MATERIAL FOR THE TASK:
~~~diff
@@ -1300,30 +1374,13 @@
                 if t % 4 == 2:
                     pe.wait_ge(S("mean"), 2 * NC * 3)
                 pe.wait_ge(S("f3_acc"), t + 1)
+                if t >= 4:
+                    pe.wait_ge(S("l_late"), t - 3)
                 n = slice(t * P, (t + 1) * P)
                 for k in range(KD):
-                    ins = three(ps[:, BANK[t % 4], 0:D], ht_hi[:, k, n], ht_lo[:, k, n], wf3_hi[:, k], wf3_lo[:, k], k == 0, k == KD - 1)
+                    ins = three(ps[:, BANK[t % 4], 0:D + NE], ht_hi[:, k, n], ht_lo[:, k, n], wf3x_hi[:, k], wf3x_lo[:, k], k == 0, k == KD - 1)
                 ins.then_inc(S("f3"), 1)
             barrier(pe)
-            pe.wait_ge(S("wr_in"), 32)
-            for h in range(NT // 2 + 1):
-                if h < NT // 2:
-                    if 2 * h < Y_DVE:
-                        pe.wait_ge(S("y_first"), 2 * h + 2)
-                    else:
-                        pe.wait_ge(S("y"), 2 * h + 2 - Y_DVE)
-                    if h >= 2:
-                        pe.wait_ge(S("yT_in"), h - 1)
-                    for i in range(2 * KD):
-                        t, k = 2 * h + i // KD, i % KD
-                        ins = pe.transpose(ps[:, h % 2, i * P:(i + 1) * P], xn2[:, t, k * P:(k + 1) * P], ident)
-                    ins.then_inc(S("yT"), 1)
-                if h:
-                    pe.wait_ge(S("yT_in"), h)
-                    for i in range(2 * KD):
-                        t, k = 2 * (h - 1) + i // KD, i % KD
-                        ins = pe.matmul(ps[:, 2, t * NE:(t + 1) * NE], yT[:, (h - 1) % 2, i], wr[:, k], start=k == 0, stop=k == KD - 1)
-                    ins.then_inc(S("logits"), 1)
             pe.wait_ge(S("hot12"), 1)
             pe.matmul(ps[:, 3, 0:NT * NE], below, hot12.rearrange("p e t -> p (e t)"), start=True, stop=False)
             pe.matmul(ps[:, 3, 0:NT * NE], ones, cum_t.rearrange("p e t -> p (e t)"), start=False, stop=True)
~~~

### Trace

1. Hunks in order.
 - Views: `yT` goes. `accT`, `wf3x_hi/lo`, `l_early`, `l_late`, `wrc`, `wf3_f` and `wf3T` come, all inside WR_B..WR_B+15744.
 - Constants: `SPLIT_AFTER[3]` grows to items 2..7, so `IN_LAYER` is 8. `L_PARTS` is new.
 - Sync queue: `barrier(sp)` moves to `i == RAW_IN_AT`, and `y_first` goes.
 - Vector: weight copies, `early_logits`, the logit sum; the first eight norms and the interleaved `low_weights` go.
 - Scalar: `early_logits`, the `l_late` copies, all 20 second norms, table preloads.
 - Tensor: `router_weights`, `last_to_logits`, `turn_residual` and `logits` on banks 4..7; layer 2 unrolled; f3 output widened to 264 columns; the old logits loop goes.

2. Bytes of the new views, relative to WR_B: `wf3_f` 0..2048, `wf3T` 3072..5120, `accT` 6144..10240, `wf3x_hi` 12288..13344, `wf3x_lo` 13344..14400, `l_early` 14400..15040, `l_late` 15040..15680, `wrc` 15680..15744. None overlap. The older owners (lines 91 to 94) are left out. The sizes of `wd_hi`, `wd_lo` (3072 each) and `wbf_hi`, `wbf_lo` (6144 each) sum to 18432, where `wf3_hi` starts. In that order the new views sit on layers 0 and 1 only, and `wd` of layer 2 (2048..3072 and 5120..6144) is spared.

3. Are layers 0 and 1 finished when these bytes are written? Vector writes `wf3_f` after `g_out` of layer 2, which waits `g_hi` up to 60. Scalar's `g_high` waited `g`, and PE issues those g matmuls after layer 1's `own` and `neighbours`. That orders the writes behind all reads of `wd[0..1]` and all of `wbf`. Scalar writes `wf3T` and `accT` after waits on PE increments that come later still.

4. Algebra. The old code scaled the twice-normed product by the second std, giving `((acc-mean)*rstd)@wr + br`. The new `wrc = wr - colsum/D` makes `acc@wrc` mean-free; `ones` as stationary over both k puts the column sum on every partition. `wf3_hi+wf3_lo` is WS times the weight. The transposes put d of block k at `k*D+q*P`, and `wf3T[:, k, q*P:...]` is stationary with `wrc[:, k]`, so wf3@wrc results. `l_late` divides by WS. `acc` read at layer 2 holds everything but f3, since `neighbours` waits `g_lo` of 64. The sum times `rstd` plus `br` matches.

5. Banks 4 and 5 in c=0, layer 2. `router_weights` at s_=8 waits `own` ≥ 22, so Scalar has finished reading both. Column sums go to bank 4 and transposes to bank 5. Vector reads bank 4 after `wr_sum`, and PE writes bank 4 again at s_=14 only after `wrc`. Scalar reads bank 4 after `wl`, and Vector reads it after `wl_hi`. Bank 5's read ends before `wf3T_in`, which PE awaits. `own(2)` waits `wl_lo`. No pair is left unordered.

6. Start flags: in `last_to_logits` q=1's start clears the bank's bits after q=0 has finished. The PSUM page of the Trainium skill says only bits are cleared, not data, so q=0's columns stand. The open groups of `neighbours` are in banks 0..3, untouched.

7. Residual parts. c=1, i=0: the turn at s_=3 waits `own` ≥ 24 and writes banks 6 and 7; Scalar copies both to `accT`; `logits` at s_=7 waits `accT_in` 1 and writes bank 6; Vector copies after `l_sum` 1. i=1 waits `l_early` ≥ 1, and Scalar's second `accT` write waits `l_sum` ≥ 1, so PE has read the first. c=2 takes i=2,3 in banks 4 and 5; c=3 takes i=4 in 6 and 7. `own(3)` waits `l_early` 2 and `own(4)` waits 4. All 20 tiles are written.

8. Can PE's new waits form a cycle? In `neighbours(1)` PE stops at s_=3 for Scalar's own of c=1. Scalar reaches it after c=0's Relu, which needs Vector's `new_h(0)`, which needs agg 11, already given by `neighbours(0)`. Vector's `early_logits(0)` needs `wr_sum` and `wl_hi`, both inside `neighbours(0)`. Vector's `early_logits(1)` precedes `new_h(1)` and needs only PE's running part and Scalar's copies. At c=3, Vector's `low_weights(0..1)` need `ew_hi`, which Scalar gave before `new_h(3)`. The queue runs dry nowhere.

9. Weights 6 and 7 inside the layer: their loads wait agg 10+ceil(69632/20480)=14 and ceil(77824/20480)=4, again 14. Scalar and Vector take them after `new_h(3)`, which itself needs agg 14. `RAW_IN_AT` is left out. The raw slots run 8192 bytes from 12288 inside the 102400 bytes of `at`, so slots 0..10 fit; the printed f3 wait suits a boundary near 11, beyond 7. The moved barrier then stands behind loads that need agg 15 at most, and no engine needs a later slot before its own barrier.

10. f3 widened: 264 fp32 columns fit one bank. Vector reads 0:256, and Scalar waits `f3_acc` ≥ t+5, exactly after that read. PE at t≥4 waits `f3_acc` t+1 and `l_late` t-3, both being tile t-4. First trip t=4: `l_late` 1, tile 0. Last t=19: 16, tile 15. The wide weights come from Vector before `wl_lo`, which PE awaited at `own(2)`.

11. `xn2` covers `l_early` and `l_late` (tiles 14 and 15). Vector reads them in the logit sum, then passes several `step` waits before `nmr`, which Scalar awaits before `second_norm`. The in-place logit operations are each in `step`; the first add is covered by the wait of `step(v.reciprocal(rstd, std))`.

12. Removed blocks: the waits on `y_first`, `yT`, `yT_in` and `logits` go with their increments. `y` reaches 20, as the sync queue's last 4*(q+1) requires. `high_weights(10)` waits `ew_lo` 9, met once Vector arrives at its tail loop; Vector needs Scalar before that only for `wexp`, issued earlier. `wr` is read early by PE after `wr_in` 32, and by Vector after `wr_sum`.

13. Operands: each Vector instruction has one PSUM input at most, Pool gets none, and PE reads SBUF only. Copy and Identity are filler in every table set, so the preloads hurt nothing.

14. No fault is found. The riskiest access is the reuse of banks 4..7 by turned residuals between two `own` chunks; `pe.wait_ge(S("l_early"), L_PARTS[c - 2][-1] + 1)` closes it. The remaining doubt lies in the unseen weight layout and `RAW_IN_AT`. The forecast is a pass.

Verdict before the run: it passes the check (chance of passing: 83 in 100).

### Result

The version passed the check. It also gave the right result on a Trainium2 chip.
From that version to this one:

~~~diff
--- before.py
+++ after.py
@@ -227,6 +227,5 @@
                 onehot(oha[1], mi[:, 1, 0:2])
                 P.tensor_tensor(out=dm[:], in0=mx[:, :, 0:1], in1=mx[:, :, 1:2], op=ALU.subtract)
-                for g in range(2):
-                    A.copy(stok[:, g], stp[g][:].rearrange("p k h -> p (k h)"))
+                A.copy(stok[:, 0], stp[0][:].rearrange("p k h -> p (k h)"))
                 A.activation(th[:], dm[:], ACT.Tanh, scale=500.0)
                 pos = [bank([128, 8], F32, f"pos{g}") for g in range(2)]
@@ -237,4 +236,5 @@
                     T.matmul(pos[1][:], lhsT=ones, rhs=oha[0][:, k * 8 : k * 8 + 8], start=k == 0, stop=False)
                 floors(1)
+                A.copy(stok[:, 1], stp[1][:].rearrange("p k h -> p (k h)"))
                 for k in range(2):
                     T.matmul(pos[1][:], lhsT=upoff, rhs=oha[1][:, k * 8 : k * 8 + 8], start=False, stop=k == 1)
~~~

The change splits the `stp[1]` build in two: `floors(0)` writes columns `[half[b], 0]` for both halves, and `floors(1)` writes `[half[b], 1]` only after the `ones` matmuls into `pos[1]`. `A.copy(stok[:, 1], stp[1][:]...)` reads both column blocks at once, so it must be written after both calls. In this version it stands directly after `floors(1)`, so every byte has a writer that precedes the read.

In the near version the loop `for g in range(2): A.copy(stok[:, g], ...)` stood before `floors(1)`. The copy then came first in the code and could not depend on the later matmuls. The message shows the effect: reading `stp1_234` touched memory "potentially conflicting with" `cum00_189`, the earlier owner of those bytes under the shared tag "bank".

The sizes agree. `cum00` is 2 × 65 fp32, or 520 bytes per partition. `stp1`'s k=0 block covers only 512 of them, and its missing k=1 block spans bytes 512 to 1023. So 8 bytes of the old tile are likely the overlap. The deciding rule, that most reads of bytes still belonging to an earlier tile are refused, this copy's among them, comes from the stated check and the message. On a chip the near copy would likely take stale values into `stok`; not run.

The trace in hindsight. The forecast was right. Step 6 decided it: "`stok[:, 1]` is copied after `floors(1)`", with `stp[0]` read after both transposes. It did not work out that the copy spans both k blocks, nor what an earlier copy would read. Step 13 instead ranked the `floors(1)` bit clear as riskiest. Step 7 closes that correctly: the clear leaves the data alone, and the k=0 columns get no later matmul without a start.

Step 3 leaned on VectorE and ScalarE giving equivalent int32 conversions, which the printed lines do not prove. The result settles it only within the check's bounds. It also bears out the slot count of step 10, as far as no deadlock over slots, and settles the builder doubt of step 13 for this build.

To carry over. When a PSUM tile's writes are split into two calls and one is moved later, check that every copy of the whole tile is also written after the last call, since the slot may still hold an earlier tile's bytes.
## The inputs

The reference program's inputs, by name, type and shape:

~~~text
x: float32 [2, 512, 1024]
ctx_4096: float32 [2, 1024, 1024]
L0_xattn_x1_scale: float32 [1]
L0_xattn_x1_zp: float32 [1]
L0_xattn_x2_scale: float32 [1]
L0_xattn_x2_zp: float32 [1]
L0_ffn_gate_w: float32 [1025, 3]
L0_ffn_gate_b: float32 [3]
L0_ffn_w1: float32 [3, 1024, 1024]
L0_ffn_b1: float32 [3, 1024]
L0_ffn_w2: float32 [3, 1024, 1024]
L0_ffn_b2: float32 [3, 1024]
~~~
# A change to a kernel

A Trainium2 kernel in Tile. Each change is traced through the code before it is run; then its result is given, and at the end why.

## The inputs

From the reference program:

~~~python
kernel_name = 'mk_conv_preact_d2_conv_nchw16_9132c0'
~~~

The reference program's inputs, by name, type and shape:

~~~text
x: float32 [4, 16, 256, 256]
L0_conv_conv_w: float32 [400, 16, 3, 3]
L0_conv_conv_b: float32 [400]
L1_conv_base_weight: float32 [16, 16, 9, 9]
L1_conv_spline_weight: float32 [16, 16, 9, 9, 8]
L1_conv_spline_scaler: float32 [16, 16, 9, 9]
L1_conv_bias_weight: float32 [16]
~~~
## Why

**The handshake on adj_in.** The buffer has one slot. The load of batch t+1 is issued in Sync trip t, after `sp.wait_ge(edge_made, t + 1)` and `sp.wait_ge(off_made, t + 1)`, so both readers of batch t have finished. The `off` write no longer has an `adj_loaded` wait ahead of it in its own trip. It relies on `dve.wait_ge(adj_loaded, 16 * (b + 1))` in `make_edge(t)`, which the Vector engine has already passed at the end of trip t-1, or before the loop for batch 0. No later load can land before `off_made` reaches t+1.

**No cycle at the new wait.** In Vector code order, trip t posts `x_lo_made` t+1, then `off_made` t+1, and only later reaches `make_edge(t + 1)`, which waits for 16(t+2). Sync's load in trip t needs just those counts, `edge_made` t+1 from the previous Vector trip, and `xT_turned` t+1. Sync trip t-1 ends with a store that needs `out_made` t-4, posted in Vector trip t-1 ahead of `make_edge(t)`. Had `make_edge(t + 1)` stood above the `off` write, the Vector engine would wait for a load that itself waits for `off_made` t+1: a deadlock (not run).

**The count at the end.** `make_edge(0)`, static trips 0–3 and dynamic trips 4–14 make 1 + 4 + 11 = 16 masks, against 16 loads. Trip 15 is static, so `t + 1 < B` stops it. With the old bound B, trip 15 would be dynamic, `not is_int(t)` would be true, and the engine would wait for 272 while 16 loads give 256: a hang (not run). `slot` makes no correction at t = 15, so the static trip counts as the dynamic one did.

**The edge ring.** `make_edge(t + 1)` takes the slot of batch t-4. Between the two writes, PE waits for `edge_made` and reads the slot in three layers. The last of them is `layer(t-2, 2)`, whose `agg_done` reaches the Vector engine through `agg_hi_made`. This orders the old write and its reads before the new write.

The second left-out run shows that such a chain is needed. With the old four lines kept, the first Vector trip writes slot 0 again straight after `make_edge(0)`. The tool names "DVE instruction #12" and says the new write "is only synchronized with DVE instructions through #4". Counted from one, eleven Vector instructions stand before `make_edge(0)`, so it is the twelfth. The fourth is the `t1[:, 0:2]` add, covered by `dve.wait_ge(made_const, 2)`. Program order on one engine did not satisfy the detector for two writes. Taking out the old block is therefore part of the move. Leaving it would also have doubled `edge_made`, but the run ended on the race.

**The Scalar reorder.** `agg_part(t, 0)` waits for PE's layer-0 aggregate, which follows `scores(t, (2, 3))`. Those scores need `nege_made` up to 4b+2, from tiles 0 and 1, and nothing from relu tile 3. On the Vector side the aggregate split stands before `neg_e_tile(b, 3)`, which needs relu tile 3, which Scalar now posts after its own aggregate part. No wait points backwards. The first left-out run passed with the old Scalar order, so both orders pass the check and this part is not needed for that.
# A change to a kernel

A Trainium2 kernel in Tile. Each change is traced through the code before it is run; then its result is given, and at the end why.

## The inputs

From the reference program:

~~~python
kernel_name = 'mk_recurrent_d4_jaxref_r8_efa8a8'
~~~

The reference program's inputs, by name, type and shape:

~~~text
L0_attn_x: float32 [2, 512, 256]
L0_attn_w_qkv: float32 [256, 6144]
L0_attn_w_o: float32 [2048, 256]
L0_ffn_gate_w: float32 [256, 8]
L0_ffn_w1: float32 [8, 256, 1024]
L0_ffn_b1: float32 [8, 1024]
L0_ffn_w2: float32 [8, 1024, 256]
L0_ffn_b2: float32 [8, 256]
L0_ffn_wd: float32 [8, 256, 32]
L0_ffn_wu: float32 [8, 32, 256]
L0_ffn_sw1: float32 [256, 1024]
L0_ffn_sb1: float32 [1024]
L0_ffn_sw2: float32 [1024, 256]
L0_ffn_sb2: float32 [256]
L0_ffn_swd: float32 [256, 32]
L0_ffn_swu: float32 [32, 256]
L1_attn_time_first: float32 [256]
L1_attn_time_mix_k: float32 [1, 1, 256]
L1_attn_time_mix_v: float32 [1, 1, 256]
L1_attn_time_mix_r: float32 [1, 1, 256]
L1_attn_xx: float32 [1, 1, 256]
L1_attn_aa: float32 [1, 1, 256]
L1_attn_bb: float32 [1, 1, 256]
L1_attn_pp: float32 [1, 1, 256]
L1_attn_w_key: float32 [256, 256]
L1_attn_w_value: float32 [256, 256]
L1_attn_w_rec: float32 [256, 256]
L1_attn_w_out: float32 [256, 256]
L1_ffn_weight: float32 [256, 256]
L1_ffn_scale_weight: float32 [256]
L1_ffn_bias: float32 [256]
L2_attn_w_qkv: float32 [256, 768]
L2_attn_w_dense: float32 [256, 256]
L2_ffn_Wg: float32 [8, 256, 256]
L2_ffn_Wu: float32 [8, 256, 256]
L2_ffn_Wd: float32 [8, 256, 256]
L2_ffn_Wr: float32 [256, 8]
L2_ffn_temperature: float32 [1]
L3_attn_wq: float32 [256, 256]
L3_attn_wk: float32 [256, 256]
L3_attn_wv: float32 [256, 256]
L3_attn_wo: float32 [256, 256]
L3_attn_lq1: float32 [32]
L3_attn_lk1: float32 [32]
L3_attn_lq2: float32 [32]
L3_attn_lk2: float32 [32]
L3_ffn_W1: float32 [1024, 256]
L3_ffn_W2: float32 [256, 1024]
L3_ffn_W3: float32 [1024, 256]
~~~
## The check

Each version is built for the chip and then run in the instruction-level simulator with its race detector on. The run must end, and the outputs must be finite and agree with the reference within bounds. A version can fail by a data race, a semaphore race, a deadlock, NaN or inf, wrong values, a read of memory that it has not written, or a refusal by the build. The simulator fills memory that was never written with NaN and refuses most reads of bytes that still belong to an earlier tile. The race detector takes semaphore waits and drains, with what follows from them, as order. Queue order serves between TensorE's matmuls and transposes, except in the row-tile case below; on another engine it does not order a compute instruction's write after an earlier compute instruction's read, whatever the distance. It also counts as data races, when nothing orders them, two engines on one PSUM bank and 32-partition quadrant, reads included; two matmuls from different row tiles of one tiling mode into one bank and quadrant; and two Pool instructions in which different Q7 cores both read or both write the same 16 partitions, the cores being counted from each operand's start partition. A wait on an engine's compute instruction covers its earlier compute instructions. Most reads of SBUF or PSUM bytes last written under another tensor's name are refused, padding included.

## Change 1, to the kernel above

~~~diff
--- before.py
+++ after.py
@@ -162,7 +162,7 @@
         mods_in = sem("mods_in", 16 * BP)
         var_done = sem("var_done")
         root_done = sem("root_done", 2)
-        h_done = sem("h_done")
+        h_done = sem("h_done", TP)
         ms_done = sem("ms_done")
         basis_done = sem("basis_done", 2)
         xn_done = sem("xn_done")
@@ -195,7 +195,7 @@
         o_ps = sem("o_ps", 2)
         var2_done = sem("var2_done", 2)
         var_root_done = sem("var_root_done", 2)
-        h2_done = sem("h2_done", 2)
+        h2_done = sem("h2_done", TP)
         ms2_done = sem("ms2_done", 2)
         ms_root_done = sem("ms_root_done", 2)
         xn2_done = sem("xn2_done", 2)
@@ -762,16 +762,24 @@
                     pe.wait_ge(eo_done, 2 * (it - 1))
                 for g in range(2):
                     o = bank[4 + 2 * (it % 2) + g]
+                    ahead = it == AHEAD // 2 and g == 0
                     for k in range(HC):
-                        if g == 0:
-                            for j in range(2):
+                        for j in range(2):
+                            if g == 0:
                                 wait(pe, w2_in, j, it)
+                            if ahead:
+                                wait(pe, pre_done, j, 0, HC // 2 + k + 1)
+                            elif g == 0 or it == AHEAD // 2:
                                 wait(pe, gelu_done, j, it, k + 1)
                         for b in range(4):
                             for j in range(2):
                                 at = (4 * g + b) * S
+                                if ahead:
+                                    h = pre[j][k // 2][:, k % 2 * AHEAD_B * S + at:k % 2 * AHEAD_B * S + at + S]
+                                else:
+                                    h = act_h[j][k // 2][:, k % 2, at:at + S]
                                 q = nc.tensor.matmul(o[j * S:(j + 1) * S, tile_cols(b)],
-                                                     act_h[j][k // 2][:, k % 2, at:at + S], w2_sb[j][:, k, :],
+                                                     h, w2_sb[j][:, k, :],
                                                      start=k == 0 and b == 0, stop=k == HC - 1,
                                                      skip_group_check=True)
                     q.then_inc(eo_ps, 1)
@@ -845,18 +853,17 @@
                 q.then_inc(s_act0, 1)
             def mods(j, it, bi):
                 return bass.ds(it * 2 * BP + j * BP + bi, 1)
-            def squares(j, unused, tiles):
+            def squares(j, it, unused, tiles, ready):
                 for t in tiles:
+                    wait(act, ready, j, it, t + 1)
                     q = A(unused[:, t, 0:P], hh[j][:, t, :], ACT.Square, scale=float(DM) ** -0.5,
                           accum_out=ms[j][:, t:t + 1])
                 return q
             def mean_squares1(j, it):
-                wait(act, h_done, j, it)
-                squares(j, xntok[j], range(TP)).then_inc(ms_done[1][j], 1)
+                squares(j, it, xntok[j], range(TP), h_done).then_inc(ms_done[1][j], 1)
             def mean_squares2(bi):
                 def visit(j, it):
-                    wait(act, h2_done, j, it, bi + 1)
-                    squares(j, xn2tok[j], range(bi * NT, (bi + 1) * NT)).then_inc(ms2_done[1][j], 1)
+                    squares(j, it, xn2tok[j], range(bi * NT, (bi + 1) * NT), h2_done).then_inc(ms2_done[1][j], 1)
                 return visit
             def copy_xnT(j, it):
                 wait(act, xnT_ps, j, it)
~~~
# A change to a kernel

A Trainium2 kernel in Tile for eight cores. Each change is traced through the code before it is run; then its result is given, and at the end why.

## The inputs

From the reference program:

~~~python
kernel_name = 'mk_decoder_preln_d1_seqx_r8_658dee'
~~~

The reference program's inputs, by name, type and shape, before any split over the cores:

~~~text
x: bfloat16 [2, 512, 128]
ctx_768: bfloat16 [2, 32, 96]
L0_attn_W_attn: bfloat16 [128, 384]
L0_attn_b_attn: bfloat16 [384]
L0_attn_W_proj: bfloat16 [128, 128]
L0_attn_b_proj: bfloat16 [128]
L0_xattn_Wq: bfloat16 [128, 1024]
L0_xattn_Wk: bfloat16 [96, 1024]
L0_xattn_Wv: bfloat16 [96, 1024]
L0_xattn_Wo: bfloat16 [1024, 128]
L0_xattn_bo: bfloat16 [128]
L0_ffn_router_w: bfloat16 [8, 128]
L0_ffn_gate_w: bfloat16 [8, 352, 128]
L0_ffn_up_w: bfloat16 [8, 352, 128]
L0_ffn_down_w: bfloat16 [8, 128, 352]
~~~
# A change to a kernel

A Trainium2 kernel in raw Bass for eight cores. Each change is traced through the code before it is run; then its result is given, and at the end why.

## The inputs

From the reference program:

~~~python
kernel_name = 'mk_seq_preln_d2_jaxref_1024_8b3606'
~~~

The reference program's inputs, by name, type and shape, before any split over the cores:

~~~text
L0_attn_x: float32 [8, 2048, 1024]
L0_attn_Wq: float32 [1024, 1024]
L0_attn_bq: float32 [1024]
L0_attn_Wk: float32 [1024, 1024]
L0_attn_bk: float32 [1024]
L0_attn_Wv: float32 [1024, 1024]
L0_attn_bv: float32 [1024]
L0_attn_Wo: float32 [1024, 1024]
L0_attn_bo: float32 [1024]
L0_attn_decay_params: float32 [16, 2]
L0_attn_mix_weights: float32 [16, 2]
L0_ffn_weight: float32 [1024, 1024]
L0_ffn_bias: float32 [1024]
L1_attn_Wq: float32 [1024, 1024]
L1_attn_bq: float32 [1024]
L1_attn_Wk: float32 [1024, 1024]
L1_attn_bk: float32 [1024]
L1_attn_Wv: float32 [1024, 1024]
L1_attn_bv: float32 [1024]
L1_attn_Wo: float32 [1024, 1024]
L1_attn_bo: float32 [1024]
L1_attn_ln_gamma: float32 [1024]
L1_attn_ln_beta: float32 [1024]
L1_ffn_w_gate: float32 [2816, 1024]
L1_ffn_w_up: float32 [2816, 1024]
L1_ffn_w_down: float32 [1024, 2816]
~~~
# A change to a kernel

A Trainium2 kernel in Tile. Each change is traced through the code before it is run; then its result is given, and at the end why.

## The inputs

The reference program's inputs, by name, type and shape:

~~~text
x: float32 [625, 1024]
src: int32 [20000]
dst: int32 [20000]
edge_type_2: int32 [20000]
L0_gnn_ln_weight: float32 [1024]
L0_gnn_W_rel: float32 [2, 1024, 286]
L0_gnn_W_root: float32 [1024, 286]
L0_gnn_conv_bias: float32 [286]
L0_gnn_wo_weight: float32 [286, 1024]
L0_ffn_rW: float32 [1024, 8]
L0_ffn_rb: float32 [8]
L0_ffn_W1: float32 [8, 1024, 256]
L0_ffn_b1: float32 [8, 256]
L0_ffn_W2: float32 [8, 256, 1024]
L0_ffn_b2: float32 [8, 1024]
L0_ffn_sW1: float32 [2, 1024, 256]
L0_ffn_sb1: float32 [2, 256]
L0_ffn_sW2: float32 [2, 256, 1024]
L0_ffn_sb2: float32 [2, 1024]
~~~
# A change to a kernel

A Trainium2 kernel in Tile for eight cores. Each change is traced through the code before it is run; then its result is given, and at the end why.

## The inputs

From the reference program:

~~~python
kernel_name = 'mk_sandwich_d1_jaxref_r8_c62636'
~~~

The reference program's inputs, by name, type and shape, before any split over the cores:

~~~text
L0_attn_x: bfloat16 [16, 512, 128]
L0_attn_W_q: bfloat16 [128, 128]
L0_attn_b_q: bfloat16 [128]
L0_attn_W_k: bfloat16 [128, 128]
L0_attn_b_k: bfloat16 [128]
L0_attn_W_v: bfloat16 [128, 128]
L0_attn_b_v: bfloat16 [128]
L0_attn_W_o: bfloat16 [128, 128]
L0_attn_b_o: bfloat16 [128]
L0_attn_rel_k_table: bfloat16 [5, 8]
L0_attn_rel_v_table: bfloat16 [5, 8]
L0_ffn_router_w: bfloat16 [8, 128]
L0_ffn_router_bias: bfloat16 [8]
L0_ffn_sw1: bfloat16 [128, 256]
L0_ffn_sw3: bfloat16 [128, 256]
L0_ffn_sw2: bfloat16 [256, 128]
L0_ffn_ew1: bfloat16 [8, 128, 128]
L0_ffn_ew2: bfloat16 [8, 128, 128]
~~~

PROBLEM DETAILS:
Taking the entries above, restate exactly those lines that fall between the line with "1. Hunks in order." and the line with "2. Bytes of", keeping both of those lines too.

RESULT OF THE EXERCISE:
1. Hunks in order.
 - Views: `yT` goes. `accT`, `wf3x_hi/lo`, `l_early`, `l_late`, `wrc`, `wf3_f` and `wf3T` come, all inside WR_B..WR_B+15744.
 - Constants: `SPLIT_AFTER[3]` grows to items 2..7, so `IN_LAYER` is 8. `L_PARTS` is new.
 - Sync queue: `barrier(sp)` moves to `i == RAW_IN_AT`, and `y_first` goes.
 - Vector: weight copies, `early_logits`, the logit sum; the first eight norms and the interleaved `low_weights` go.
 - Scalar: `early_logits`, the `l_late` copies, all 20 second norms, table preloads.
 - Tensor: `router_weights`, `last_to_logits`, `turn_residual` and `logits` on banks 4..7; layer 2 unrolled; f3 output widened to 264 columns; the old logits loop goes.

2. Bytes of the new views, relative to WR_B: `wf3_f` 0..2048, `wf3T` 3072..5120, `accT` 6144..10240, `wf3x_hi` 12288..13344, `wf3x_lo` 13344..14400, `l_early` 14400..15040, `l_late` 15040..15680, `wrc` 15680..15744. None overlap. The older owners (lines 91 to 94) are left out. The sizes of `wd_hi`, `wd_lo` (3072 each) and `wbf_hi`, `wbf_lo` (6144 each) sum to 18432, where `wf3_hi` starts. In that order the new views sit on layers 0 and 1 only, and `wd` of layer 2 (2048..3072 and 5120..6144) is spared.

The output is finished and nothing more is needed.